Амалию не радовала необходимость потратить выходные на семейную встречу, но она все-таки выразила готовность поприветствовать дядю и тетю. Купила по сходной цене новое летнее платье небесно-голубого цвета — фактически удлиненную майку, — которое ей тем не менее очень шло, особенно в сочетании с шарфом в зеленый горошек. Дядя Маттиас и тетя Бригитта всегда одевались по-спортивному небрежно, но дорого: этакая благородная простота, до которой не всякий дотянется. Она же возвышается над безликой массой пестрыми красками. В определенном смысле городские родственники ей нравились уже по этой причине.

Жаль, ни мама, ни бабушка ни словом не намекнули, помешает ли им Уве. В общем-то, Амалия почти смирилась с тем, что ее приятель в этом доме был персоной нон грата.

Вот уже много лет Амалия собирала природные диковинки. В стеклянной витрине, выманенной у бабушки с неимоверным трудом, без всякого порядка и системы хранились змеиные яйца разнообразных оттенков, камни разных пород, корневища местного винограда, все похожие на мандрагору, препарированные листья магнолии и спрессованные веточки гинкго, сморщенные и почерневшие ветки растений из сада, казавшиеся исполинскими рядом с крошечным орехом, высушенные семенные коробочки дамасской чернушки, гнездо черного дрозда с кладкой и мумифицированный жук-носорог. Амалия признавала только натуральные цвета — мышиный светло-серый, яично-скорлупный, цвет коры и песочные тона. Для мамы этот шкаф был словно бельмо на глазу, из-за него она не любила заходить в комнату дочери. Со временем коллекция обогатилась высушенной тушкой недоразвитого хамелеона, которого выгодно сторговала на еженедельном тунисском базаре подруга Катя. Старшая сестра Клэрхен балдела от коллекции, называла все это чистейшей воды натюрмортом, сфотографировала предметы со всех сторон и собиралась напечатать художественные открытки.
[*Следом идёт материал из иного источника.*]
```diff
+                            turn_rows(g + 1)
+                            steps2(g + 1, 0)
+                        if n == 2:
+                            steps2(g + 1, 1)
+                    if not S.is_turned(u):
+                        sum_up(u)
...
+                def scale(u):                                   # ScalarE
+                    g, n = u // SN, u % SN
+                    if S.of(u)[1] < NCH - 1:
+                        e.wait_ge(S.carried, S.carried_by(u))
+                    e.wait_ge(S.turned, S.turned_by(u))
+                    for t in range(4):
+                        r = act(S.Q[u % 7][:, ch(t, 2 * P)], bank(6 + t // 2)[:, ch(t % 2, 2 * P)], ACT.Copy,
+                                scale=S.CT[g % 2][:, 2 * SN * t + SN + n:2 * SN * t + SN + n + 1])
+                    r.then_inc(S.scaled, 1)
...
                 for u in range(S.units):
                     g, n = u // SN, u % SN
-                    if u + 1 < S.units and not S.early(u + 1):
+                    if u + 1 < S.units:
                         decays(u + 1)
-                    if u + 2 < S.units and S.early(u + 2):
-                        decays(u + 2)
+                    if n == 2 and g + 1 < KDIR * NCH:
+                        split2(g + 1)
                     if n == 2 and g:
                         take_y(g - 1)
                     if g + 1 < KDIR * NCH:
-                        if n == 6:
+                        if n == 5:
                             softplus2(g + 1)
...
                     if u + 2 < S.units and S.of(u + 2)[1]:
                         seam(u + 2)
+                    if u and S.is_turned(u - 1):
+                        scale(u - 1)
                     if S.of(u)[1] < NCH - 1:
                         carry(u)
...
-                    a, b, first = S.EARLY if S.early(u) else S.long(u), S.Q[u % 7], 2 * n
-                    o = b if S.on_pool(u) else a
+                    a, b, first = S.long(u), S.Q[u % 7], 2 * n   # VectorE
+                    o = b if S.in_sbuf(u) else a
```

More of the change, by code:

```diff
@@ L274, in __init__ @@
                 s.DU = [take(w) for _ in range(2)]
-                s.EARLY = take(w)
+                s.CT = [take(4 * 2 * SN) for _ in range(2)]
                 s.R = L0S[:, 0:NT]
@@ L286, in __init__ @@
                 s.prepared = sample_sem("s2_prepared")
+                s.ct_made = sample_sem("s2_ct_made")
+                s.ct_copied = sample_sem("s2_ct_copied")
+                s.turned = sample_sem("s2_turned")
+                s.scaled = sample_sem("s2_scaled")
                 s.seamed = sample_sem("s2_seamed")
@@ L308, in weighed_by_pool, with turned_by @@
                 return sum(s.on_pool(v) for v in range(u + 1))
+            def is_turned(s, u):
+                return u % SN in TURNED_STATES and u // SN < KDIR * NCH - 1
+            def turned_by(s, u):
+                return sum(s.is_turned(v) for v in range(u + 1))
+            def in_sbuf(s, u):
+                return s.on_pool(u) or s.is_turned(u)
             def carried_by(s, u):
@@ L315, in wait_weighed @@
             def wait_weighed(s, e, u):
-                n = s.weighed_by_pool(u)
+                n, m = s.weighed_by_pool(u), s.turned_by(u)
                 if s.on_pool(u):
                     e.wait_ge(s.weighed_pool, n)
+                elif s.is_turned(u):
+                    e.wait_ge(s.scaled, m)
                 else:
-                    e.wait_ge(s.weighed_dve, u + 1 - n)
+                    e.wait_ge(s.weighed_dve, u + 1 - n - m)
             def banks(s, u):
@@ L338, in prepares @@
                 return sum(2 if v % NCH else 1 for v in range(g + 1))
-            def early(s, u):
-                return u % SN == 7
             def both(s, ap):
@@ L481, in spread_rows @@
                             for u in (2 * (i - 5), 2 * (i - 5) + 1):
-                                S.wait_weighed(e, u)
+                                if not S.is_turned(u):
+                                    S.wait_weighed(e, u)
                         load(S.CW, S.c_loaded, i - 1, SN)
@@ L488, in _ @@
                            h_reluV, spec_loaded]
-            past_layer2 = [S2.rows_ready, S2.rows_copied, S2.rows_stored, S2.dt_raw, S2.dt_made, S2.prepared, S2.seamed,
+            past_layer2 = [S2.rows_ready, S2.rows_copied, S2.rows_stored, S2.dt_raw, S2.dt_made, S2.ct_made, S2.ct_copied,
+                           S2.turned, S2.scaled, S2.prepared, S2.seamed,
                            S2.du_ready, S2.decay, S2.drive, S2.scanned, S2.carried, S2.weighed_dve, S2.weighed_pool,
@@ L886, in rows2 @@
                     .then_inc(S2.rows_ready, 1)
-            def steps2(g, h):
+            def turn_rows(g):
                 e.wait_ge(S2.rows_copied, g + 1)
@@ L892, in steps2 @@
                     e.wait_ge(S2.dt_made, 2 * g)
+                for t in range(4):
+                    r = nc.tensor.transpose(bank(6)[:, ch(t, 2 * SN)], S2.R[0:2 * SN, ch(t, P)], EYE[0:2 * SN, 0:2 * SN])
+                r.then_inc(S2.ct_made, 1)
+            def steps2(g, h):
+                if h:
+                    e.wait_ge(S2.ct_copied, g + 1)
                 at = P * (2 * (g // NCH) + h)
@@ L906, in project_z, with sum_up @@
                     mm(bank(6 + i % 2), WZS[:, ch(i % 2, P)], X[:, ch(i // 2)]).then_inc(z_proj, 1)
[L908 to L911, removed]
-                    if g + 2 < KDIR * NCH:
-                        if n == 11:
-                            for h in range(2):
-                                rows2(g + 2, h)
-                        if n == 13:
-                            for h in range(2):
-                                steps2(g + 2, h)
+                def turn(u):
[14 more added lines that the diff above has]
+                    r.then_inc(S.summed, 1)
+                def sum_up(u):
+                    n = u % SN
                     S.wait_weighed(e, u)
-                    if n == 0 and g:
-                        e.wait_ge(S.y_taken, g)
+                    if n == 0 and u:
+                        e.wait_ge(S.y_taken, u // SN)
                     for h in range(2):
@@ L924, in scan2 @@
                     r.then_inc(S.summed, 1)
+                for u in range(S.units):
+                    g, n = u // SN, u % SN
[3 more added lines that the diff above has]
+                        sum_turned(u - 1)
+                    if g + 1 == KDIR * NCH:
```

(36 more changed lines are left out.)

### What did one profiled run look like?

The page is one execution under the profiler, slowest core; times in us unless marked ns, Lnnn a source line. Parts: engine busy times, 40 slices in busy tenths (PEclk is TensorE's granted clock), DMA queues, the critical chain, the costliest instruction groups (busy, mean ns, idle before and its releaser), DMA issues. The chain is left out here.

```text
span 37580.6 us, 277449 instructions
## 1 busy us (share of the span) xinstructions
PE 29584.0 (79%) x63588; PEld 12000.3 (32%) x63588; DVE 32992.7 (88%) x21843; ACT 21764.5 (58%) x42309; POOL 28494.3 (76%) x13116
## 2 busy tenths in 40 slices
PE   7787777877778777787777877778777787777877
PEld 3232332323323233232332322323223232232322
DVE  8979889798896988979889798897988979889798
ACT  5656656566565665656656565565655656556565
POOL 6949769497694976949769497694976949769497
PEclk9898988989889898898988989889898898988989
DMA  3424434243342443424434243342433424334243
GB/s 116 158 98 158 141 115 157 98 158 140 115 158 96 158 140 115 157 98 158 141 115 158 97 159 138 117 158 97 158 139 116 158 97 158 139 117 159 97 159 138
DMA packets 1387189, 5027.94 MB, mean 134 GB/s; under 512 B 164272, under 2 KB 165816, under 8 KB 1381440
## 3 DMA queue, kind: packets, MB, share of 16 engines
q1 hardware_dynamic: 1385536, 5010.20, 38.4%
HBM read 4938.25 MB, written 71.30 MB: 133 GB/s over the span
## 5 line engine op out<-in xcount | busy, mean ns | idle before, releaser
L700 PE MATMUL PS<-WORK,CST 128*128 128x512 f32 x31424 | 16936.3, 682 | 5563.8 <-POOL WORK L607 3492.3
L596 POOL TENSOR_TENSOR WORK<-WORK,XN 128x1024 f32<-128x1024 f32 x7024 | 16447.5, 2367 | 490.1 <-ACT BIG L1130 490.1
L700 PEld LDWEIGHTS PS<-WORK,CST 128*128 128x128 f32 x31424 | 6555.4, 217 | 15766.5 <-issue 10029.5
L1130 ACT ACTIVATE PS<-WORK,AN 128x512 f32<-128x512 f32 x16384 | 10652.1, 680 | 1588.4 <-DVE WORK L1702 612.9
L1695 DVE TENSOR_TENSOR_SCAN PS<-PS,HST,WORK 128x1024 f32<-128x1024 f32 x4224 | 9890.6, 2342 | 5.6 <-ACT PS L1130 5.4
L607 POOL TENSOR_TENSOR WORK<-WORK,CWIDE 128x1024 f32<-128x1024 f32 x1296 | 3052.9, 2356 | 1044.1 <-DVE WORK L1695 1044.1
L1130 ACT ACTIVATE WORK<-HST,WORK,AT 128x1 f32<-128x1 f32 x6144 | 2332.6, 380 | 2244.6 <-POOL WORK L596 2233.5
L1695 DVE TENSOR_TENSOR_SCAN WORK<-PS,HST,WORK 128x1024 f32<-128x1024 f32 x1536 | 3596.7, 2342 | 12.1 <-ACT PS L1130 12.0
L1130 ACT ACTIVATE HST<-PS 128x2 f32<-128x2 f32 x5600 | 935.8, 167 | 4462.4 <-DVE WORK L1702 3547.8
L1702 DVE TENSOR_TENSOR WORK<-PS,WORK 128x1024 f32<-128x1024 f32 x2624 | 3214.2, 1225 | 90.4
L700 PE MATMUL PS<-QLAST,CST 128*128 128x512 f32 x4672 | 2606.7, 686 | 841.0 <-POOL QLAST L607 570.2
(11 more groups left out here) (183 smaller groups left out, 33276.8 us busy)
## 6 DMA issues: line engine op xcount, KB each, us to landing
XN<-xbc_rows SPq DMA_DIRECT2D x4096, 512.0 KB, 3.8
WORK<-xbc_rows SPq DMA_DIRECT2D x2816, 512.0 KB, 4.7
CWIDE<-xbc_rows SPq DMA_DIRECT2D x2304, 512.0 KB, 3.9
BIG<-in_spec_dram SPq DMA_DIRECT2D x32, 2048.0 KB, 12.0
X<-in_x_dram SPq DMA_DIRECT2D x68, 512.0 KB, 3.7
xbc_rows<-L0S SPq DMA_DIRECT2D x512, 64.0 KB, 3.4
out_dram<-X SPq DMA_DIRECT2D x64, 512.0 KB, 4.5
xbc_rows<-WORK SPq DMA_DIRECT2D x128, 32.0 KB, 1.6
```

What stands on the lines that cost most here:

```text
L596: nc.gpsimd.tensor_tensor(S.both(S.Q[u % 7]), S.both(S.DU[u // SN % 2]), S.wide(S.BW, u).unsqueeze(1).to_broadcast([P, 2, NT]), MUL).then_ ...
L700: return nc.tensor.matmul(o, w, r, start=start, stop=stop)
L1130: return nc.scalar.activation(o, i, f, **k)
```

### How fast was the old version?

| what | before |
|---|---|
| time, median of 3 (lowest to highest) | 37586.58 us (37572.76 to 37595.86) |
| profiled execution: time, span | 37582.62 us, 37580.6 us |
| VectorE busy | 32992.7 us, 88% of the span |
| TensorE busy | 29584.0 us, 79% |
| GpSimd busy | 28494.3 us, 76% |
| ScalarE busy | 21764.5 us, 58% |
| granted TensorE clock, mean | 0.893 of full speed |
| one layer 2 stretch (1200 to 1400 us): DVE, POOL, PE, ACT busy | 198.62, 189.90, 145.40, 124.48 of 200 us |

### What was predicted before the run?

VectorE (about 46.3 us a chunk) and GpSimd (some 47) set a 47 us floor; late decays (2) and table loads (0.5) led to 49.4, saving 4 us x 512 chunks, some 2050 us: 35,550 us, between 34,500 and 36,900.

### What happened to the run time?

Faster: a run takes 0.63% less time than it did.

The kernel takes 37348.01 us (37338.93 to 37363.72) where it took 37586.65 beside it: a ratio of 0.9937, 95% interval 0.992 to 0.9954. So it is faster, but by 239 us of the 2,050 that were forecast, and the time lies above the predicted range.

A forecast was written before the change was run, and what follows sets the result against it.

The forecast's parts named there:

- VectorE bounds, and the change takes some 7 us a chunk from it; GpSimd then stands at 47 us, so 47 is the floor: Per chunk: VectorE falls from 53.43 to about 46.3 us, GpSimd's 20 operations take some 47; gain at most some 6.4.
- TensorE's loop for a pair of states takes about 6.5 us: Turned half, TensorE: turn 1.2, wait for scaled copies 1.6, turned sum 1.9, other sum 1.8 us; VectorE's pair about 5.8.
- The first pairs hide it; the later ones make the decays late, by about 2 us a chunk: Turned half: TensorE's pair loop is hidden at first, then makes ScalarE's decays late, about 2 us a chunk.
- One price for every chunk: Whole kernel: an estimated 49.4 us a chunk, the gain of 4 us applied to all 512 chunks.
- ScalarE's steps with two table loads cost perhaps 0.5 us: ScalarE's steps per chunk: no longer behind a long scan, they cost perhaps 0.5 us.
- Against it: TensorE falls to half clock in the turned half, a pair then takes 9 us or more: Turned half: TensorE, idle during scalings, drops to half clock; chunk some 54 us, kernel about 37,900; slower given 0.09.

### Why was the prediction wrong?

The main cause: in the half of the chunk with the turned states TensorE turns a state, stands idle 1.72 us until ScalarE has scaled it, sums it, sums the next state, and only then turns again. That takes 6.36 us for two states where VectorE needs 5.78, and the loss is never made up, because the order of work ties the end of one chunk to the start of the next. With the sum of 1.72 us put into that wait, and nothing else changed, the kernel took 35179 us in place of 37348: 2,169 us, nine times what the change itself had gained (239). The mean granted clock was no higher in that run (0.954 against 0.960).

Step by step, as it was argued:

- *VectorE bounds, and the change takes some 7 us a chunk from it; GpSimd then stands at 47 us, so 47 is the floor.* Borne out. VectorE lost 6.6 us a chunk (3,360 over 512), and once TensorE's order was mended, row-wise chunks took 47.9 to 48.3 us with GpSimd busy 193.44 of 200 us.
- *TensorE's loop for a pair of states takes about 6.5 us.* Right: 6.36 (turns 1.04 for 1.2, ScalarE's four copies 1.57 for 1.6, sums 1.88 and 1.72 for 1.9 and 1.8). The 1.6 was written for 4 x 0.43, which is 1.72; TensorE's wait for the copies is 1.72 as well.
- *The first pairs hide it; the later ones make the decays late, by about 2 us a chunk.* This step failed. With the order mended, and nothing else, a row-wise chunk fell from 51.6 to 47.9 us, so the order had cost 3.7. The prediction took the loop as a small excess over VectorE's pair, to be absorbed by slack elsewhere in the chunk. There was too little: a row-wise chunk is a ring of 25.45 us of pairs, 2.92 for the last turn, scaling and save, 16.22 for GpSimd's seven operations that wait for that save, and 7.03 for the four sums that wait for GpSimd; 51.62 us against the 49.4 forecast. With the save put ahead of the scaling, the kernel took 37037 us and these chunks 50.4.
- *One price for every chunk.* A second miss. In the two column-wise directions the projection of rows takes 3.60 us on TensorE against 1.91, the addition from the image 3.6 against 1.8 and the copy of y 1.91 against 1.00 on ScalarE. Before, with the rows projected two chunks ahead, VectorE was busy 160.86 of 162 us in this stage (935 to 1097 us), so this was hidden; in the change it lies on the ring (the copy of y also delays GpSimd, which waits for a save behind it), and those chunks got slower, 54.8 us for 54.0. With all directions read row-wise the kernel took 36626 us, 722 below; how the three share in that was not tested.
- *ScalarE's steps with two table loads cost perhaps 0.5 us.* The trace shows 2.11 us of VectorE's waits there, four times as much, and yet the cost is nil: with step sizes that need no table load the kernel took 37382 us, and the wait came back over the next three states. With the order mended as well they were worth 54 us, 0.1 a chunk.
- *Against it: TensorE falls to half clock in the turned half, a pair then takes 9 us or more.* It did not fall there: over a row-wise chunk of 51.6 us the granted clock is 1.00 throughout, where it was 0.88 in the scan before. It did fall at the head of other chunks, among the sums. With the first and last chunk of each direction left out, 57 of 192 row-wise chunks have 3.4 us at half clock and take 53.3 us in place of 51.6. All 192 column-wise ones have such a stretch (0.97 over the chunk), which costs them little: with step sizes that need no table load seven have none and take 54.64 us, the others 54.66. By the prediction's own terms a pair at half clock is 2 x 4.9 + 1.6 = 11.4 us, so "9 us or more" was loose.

Уве не был так болезненно одержим предметами; для него проблему представляло скорее непонимание смысла формирования коллекции. Еще в самом начале знакомства он торжественно преподнес Амалии искусственный глаз своего покойного дедушки. Ему не пришло в голову, что этот артефакт нового времени никаким образом не вписывается в коллекцию природных чудес. Амалия положила подарок в стакан для зубной щетки и оставила на умывальном столике в ванной. В тот вечер крики матери разносились по всему дому, и отношения у Уве с Эллен испортились навсегда. И тем не менее в разговорах с бабушкой Эллен всегда вставала на сторону детей и брала долговязого Уве под защиту.
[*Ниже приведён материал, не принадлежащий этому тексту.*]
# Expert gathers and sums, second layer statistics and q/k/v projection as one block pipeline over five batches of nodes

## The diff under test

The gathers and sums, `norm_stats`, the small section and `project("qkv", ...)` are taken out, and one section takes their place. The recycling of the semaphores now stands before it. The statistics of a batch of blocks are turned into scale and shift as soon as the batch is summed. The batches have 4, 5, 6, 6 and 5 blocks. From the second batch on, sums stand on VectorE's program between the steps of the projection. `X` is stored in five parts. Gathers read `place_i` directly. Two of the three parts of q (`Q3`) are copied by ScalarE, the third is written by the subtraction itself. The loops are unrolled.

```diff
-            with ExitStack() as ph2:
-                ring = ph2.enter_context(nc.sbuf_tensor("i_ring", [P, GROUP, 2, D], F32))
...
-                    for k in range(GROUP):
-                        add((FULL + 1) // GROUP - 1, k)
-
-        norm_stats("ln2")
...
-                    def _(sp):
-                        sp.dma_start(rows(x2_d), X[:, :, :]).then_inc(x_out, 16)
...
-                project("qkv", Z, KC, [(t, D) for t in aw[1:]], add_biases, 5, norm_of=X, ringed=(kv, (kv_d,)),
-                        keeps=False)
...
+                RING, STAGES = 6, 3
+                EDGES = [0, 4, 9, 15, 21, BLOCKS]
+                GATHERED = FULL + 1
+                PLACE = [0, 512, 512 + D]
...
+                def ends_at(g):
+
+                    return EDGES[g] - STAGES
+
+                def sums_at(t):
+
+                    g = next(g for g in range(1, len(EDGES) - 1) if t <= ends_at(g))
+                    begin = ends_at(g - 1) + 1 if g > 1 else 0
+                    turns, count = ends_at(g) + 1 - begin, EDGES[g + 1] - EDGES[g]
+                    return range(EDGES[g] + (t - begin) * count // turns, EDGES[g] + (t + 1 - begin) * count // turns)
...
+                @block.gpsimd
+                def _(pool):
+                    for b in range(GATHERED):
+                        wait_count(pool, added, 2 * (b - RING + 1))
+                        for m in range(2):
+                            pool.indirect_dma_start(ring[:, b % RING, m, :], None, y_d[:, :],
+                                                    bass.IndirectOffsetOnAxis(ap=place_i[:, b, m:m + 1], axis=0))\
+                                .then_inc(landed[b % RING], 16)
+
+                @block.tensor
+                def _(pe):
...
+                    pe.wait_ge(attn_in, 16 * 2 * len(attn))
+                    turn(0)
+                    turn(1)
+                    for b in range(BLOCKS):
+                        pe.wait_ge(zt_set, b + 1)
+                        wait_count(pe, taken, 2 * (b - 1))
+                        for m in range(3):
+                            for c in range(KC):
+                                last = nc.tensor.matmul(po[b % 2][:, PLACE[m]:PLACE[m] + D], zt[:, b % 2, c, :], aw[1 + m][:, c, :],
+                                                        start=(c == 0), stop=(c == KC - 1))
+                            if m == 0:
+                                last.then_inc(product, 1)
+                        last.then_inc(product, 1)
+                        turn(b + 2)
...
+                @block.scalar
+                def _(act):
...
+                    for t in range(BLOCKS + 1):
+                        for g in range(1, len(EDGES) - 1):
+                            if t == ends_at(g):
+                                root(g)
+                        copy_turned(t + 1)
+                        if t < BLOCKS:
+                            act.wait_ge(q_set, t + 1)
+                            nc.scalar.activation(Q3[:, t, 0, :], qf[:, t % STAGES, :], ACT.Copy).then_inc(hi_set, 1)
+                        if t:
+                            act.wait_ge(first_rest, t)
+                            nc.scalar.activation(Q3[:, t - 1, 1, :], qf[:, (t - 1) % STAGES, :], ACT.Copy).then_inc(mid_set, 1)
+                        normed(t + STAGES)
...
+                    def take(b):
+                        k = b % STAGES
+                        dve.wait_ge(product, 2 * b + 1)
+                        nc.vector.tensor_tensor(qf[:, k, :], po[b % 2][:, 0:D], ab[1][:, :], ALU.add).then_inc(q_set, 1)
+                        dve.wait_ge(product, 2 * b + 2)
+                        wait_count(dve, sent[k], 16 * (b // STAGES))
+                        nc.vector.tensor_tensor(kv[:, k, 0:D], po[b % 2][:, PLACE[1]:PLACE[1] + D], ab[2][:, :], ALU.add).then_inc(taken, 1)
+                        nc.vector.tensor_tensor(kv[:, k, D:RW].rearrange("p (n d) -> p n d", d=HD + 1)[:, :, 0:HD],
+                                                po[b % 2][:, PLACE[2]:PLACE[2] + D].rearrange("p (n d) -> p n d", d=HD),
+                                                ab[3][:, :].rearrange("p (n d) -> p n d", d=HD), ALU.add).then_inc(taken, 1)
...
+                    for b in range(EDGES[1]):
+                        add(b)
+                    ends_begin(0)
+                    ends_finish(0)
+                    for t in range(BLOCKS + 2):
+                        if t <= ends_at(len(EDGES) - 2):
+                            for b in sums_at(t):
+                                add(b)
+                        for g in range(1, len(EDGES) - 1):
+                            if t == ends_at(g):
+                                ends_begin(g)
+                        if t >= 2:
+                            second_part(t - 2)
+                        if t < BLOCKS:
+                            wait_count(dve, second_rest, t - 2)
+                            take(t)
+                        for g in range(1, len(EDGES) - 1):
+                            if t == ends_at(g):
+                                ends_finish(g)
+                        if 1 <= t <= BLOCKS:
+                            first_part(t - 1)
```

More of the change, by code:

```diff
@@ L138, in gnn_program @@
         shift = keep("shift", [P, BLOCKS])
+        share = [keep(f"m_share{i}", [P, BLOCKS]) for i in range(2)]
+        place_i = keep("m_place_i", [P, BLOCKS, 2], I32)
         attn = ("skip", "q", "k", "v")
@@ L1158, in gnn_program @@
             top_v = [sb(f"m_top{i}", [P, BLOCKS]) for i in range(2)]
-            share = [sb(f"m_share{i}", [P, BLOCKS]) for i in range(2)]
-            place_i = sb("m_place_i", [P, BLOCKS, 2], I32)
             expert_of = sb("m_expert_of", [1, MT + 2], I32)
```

Гостей из Франкфурта ожидали к семи. В планах значилась совместная прогулка, легкий перекус в каком-нибудь сельском ресторанчике и, наконец, домашнее чаепитие с привезенной Маттиасом выпечкой. Денек выдался жарким. Амалия с Уве наметили с утра пораньше отправиться на озеро Баггерзее и вернуться только на кофе. Хильдегард в ожидании сына, как могла, принарядилась и теперь щеголяла в соломенной шляпке и кофточке в национальном стиле, украшенной вышитыми цветами, доставшейся ей от подруги молодости родом из придунайских швабов.

Маттиас ездил на большой машине и любил погонять, поэтому частенько выезжал с опозданием. Вот и сейчас часы показывали двенадцать, и Хильдегард потихоньку начинала волноваться.
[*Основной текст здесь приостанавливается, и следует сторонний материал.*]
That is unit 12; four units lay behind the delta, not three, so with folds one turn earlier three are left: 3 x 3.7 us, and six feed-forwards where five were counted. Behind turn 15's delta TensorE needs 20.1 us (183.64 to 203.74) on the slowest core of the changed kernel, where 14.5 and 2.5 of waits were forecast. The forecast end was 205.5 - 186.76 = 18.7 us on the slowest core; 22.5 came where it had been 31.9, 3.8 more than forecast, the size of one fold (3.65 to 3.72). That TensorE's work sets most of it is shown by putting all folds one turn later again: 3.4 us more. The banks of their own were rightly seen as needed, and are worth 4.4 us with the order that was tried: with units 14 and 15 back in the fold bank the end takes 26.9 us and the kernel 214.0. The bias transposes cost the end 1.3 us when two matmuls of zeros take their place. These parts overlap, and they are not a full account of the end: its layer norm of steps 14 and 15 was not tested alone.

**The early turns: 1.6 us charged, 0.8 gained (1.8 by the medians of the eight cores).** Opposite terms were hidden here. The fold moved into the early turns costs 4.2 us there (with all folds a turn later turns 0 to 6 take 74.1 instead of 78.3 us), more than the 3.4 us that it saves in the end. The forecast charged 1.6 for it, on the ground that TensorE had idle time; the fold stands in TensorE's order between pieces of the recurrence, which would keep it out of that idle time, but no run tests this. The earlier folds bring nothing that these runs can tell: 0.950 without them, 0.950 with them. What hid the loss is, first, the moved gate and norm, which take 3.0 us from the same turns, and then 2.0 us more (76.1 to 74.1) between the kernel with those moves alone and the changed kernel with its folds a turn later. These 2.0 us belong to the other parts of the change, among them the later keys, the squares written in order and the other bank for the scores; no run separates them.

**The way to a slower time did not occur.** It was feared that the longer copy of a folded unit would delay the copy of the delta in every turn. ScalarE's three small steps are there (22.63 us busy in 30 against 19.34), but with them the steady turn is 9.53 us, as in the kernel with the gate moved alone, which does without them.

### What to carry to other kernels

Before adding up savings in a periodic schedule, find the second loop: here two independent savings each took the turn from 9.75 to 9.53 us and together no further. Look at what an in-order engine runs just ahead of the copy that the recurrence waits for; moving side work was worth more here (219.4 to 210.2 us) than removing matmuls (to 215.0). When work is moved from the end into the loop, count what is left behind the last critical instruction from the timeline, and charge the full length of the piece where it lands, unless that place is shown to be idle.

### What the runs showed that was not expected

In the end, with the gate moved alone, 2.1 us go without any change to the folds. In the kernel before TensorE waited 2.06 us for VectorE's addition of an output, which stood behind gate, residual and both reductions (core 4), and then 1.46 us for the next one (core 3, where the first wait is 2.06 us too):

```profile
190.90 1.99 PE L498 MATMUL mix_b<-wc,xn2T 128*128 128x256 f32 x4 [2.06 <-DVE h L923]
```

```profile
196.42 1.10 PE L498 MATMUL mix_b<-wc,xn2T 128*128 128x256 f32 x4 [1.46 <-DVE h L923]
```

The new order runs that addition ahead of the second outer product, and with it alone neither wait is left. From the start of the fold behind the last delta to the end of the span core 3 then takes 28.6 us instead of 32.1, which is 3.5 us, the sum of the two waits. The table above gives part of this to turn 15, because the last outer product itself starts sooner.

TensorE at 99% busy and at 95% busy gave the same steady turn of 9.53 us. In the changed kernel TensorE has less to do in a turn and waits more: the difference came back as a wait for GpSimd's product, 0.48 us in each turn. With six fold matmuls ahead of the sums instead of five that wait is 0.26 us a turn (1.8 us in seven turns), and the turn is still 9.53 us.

— Ты же его знаешь, — утешала Эллен. — Если что случится, Бригитта обязательно позвонит.

Когда же в конце концов Хильдегард с Эллен погрузились в машину Маттиаса, желание ехать куда-то еще пропало; недолго думая Тункели остановились в ресторанчике под сводами деревьев и для начала заказали по бокалу вайншорле. И пока не подали блюдо с прославленным местным сыром, все пожелали прогуляться до лежавшего в паре шагов пруда с форелями.

Маттиас с Эллен чуть отделились от мамы с Бригиттой:

— Что там за дурацкий слух, будто Амалия с Гердом не родственники? — перейдя на шепот, спросила Эллен, которой не давала покоя темная история с анализом ДНК.

— Вероятно, все дело в ошибке, — успокоил ее Маттиас. — Лабораторный врач считает, что для верности хорошо было бы взять пробу у тебя и сравнить ее с пробой Герда. Ты уже говорила об этом с Амалией и мамой?

— Зачем без толку пугать людей, если все это с самого начала мистификация? — резко ответила Эллен. — А кроме того, мне абсолютно до лампочки, есть ли у Амалии и Герда общие гены. Если ты вообразил, что сможешь и меня затащить в лабораторию, то ты здорово заблуждаешься.

— А тебе и не нужно будет никуда идти. Все выяснится относительно быстро, если я отправлю моему другу мазок твоей слюны. Стерильные ватные палочки у меня в багажнике.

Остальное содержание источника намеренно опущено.